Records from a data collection
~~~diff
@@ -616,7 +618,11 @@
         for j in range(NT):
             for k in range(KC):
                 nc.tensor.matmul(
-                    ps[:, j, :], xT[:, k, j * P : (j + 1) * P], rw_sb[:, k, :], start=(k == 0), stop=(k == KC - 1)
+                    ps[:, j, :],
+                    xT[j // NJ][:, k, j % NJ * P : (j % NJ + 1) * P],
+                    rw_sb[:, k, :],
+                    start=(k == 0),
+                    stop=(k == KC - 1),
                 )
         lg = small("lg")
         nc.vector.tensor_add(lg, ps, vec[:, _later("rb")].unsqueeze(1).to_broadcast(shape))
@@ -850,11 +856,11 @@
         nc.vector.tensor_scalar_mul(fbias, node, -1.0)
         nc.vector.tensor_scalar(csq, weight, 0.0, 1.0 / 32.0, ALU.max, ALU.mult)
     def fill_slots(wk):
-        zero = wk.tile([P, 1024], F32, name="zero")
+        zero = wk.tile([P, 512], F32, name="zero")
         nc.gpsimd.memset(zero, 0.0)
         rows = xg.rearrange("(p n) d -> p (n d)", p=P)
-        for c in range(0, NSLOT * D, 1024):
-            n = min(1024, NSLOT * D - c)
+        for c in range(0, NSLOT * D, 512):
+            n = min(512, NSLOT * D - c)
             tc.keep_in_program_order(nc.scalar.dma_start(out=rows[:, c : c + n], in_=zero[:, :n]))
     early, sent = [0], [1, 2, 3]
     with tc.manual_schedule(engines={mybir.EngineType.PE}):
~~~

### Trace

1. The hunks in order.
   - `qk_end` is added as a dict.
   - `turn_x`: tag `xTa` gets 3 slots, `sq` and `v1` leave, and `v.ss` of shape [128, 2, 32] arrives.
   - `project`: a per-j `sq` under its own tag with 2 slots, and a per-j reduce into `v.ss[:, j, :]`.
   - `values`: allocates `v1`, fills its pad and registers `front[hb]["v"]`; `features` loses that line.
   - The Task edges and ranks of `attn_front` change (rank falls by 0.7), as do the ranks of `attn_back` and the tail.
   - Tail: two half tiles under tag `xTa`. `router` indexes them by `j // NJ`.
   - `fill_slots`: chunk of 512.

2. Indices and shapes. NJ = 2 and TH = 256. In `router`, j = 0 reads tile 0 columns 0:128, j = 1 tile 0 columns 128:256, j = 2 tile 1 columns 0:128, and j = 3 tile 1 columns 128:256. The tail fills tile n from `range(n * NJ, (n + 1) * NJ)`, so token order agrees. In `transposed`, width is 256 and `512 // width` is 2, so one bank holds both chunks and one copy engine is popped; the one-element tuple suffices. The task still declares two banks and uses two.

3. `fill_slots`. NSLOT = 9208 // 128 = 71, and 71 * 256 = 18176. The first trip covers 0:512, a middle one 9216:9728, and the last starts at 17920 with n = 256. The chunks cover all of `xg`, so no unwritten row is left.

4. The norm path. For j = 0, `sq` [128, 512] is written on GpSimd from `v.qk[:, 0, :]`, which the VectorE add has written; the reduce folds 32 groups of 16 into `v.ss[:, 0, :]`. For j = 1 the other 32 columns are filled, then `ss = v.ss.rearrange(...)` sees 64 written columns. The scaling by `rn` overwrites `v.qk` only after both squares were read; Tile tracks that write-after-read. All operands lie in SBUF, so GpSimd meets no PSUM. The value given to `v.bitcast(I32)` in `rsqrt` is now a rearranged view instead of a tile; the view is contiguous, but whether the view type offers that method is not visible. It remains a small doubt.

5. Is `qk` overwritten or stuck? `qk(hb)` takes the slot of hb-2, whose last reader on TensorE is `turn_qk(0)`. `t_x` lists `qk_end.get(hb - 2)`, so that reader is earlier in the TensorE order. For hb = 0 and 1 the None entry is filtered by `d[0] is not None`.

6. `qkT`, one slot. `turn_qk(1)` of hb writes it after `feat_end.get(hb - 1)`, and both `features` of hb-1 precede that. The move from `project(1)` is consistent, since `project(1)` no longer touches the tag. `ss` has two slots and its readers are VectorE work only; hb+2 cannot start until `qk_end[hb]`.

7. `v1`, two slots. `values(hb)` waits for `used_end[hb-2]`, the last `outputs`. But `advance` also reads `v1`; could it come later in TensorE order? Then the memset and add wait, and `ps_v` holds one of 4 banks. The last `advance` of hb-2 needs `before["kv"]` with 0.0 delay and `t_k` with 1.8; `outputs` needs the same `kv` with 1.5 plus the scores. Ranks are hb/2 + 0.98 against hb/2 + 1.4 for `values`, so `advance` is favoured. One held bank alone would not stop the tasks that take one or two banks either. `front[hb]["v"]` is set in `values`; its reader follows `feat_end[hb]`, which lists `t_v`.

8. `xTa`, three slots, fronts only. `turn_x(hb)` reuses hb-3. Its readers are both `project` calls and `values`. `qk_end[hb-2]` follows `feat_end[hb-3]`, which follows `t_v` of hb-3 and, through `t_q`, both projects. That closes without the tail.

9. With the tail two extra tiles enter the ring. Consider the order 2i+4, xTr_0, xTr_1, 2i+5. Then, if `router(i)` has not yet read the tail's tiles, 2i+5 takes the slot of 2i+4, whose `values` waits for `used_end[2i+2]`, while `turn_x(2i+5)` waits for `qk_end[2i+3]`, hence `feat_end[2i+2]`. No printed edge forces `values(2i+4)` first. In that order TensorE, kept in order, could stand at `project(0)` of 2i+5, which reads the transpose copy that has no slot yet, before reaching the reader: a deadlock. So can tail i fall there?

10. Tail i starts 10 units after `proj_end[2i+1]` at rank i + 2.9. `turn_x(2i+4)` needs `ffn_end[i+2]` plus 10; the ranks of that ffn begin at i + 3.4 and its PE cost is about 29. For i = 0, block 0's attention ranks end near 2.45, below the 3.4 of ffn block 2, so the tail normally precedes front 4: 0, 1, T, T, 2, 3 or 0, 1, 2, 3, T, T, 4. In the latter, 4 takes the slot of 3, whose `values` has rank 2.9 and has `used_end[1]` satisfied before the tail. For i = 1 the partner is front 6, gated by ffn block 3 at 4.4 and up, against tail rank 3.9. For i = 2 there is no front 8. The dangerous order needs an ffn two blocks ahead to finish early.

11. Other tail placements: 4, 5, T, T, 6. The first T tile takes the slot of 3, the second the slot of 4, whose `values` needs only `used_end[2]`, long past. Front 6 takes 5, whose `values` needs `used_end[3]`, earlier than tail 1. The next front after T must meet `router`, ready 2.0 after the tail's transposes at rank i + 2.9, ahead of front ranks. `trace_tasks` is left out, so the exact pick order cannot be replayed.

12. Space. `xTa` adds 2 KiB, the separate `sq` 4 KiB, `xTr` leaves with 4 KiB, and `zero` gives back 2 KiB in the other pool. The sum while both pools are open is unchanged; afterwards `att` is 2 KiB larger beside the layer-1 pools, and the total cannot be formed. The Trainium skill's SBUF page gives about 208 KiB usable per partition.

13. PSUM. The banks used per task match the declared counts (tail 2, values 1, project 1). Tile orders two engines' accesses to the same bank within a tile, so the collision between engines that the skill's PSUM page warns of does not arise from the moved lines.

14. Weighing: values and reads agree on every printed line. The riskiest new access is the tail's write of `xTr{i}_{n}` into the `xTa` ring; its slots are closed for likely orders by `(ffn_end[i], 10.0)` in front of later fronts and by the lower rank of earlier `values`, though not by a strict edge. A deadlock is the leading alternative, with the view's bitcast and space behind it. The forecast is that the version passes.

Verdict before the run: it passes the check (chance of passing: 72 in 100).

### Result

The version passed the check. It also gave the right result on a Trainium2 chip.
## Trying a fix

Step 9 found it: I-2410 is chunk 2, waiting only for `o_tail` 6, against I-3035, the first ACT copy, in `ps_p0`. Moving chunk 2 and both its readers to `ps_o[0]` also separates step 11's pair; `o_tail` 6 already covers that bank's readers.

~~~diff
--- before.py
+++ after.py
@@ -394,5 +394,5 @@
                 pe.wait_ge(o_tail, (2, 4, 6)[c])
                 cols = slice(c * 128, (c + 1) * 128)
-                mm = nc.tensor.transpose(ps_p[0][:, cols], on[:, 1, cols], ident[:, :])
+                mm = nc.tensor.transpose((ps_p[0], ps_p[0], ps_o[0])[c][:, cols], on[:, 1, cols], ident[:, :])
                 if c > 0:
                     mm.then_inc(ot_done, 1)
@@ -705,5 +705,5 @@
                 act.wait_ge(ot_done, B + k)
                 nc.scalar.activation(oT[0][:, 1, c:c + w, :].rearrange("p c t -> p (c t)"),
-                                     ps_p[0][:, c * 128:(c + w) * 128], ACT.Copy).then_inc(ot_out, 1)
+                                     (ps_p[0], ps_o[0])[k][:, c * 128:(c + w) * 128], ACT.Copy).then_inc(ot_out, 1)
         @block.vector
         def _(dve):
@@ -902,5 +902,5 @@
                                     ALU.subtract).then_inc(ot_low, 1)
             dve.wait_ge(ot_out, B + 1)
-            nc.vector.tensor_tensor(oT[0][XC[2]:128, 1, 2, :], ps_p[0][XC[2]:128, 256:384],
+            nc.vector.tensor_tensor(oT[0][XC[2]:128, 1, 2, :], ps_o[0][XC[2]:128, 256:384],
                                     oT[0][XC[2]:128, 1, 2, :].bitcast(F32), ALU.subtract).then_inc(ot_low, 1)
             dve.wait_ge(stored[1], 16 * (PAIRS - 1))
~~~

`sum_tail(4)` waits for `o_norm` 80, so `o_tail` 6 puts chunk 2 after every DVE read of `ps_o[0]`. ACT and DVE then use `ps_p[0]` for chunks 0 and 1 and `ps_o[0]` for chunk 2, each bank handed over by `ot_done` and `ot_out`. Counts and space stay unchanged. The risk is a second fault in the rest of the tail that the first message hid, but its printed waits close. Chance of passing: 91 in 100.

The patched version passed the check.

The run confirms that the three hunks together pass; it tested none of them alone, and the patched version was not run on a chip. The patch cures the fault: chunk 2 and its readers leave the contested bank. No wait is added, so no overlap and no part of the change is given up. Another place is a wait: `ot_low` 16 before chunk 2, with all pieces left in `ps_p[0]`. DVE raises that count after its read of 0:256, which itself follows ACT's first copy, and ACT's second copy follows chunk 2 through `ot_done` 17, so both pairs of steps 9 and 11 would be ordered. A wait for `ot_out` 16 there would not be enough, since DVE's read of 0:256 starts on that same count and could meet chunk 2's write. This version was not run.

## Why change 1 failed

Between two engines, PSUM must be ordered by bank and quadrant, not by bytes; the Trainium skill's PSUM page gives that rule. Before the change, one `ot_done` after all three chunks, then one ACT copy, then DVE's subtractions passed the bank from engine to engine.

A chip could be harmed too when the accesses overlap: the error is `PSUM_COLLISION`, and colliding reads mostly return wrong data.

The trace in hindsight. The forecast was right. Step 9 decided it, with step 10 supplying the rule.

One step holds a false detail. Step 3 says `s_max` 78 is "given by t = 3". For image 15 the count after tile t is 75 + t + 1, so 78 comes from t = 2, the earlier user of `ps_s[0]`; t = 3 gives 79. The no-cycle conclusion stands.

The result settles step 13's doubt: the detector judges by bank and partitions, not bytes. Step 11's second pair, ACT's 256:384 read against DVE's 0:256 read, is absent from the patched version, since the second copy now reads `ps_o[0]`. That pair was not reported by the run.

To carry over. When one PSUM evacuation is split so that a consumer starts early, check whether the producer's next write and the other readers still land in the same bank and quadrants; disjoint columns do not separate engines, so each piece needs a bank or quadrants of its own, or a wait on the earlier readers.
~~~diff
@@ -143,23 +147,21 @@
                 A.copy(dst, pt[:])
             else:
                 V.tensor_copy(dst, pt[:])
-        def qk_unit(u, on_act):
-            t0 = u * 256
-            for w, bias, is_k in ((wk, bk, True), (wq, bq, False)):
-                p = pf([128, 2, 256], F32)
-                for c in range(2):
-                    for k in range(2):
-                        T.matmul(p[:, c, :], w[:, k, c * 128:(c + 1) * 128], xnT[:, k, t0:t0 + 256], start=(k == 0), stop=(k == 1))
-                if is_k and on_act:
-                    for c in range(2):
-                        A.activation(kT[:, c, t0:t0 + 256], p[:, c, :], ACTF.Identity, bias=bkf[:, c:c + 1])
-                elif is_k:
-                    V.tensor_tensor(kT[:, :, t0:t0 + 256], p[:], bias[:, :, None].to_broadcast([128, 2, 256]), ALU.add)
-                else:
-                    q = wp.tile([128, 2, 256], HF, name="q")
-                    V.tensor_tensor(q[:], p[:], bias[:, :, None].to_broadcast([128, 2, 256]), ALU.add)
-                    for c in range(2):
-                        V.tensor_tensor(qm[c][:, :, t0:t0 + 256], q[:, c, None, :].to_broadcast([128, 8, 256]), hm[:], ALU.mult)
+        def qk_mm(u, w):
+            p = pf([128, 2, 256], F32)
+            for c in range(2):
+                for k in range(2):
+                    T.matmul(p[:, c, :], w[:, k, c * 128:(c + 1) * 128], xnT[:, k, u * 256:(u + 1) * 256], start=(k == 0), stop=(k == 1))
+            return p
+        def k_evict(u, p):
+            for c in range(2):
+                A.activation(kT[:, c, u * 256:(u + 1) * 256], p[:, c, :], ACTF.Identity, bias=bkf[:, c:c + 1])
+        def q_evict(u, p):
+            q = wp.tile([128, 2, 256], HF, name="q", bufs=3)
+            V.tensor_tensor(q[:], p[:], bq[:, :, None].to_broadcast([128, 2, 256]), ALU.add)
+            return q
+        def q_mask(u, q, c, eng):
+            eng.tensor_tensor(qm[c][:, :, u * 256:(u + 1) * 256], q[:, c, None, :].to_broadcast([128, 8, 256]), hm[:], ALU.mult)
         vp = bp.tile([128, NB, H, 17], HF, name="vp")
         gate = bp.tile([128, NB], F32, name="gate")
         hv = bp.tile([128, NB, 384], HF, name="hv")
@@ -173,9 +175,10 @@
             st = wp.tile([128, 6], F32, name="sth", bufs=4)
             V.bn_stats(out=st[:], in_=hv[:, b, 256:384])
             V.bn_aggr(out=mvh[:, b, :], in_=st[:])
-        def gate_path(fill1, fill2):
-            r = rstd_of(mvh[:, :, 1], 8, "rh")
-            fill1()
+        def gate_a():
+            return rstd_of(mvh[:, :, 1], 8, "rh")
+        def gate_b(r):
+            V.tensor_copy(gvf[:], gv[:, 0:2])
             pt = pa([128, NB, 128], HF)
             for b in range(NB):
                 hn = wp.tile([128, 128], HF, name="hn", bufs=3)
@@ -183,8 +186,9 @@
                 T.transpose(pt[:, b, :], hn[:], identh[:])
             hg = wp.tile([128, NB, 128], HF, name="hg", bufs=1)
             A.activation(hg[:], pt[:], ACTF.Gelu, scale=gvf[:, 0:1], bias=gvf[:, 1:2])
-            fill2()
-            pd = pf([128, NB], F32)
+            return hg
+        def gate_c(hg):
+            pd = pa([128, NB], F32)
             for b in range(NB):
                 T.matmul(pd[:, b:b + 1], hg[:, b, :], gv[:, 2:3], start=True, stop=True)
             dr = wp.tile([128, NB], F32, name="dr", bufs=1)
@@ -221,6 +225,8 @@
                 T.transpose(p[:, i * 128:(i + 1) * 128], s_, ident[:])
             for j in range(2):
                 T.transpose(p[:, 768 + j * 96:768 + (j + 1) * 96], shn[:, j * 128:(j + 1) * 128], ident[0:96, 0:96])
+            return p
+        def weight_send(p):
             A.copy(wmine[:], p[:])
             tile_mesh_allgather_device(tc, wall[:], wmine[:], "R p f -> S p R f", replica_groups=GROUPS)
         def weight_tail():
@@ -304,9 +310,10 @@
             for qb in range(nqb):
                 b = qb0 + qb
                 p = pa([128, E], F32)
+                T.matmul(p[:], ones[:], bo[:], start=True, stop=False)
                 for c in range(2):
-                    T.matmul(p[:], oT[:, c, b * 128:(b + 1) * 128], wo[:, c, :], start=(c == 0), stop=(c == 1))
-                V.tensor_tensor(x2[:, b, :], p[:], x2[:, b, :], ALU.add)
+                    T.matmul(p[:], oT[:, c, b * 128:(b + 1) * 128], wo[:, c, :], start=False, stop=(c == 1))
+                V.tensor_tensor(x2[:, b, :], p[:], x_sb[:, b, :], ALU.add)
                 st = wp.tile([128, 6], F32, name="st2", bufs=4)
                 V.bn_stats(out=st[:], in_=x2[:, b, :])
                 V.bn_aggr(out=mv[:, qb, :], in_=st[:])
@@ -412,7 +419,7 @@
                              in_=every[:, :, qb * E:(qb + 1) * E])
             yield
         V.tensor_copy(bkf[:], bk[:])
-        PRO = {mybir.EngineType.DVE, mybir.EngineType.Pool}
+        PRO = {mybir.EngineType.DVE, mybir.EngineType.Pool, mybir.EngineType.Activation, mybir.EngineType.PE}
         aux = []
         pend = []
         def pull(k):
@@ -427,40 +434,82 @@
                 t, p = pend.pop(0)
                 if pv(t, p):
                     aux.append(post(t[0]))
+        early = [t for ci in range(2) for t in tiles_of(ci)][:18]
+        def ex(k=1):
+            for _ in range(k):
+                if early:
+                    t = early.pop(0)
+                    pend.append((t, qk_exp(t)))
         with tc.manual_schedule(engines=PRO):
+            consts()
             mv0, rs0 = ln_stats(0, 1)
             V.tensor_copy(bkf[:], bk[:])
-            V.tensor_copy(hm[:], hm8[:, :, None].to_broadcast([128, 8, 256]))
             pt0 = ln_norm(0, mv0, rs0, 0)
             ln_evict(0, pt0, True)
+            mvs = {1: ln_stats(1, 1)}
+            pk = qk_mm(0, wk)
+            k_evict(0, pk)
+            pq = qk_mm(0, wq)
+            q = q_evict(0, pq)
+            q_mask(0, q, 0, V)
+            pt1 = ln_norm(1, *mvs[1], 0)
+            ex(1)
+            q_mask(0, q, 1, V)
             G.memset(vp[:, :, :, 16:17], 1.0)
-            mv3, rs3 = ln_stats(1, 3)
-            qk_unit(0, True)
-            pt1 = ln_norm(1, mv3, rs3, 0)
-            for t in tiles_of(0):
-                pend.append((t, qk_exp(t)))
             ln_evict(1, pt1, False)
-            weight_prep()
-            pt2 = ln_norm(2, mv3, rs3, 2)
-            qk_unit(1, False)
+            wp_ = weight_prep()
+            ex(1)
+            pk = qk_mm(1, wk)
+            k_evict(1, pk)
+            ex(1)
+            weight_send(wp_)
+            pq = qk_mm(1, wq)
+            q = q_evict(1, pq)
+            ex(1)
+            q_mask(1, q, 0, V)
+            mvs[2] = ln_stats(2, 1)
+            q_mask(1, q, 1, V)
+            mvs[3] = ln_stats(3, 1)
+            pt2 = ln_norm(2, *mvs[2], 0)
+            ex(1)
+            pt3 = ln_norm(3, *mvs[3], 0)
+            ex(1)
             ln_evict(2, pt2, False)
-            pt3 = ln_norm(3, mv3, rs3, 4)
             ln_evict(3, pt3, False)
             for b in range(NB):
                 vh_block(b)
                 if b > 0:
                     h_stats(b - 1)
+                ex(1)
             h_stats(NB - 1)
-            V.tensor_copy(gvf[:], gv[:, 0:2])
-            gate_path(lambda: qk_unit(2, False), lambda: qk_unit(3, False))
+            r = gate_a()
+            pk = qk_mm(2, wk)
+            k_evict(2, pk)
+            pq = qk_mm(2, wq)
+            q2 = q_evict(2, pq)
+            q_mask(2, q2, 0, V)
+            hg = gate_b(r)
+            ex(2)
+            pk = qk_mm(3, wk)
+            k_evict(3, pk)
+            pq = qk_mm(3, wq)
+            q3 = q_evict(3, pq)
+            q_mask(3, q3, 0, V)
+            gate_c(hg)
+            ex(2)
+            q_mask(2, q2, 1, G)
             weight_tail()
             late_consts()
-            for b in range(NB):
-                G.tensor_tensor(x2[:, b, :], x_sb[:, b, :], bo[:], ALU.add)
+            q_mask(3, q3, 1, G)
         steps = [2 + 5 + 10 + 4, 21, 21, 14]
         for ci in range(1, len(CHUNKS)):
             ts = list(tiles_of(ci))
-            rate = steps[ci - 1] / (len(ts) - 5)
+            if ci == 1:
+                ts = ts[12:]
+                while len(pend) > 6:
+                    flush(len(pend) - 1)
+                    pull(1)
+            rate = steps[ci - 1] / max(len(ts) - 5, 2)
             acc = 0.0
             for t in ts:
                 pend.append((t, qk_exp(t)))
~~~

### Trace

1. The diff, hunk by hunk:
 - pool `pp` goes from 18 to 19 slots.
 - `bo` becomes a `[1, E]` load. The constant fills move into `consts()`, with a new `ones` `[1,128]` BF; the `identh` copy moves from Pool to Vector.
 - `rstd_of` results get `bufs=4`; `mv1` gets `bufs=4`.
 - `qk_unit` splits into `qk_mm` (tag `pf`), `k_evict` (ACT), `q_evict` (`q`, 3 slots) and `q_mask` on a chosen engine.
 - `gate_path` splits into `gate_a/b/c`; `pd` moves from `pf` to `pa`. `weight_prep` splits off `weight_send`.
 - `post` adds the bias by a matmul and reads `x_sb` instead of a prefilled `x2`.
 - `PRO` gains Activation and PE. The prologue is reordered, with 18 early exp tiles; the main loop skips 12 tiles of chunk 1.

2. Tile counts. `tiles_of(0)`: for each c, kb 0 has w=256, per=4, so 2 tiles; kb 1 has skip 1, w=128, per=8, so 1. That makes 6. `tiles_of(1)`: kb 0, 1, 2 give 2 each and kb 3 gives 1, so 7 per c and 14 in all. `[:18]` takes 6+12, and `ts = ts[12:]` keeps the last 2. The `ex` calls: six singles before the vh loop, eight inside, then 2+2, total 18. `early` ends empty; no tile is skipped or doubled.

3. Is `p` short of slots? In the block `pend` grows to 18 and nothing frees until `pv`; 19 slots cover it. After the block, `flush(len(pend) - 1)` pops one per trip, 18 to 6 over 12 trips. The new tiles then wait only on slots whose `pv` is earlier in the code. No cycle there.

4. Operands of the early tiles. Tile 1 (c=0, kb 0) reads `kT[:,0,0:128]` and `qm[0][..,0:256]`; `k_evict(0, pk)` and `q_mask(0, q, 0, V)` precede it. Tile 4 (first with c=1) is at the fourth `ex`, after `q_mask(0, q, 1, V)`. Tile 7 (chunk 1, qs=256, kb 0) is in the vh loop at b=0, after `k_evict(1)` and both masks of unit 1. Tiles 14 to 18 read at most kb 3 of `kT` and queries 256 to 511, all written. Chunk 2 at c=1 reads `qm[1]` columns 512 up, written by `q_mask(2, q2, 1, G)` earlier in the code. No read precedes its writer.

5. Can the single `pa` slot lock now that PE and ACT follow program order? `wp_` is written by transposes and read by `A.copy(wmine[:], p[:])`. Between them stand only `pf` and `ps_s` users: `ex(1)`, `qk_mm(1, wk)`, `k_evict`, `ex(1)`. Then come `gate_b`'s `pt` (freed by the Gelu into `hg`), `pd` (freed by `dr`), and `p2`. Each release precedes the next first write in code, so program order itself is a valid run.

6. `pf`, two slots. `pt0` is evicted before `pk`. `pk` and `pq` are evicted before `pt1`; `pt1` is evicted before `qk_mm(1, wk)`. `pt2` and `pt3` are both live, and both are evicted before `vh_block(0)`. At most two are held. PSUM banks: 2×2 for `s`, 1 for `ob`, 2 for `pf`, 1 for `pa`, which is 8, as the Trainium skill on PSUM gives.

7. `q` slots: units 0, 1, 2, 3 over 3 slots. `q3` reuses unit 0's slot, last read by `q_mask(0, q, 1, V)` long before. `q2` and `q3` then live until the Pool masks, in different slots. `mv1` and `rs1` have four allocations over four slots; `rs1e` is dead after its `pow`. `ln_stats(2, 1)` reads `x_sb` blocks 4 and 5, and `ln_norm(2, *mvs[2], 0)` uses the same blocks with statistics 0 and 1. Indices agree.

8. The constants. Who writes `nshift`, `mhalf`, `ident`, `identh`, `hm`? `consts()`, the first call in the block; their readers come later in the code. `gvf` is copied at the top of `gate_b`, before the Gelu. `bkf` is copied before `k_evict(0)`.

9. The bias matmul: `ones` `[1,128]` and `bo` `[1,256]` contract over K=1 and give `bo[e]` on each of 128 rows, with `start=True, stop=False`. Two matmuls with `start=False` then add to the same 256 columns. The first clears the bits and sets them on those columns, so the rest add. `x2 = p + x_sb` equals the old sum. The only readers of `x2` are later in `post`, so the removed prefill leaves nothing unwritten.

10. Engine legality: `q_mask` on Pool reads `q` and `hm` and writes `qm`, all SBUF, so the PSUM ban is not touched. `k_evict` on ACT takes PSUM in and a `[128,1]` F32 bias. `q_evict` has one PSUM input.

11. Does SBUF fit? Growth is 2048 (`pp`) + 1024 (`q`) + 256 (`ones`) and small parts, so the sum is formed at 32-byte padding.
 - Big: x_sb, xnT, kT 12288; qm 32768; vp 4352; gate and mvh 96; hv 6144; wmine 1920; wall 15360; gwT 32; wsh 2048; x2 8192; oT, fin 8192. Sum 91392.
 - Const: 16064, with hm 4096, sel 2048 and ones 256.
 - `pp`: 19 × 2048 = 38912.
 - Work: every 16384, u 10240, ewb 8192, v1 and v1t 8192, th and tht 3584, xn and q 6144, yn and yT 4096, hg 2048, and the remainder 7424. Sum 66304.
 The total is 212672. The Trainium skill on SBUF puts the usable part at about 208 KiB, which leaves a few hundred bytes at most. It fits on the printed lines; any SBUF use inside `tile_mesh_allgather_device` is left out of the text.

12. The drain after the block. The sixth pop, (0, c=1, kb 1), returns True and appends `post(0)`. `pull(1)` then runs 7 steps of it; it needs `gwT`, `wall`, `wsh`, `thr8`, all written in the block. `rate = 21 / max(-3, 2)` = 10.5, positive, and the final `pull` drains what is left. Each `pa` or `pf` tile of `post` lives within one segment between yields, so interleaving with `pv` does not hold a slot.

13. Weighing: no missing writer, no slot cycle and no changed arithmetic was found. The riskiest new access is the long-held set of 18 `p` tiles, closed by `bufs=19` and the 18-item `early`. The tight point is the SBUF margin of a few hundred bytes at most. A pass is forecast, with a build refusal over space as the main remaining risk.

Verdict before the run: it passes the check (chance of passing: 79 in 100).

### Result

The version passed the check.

THE TASK:
Look through the entries above for the word "moves". Say how many lines contain it, using only a number.

ANSWER SECTION:
2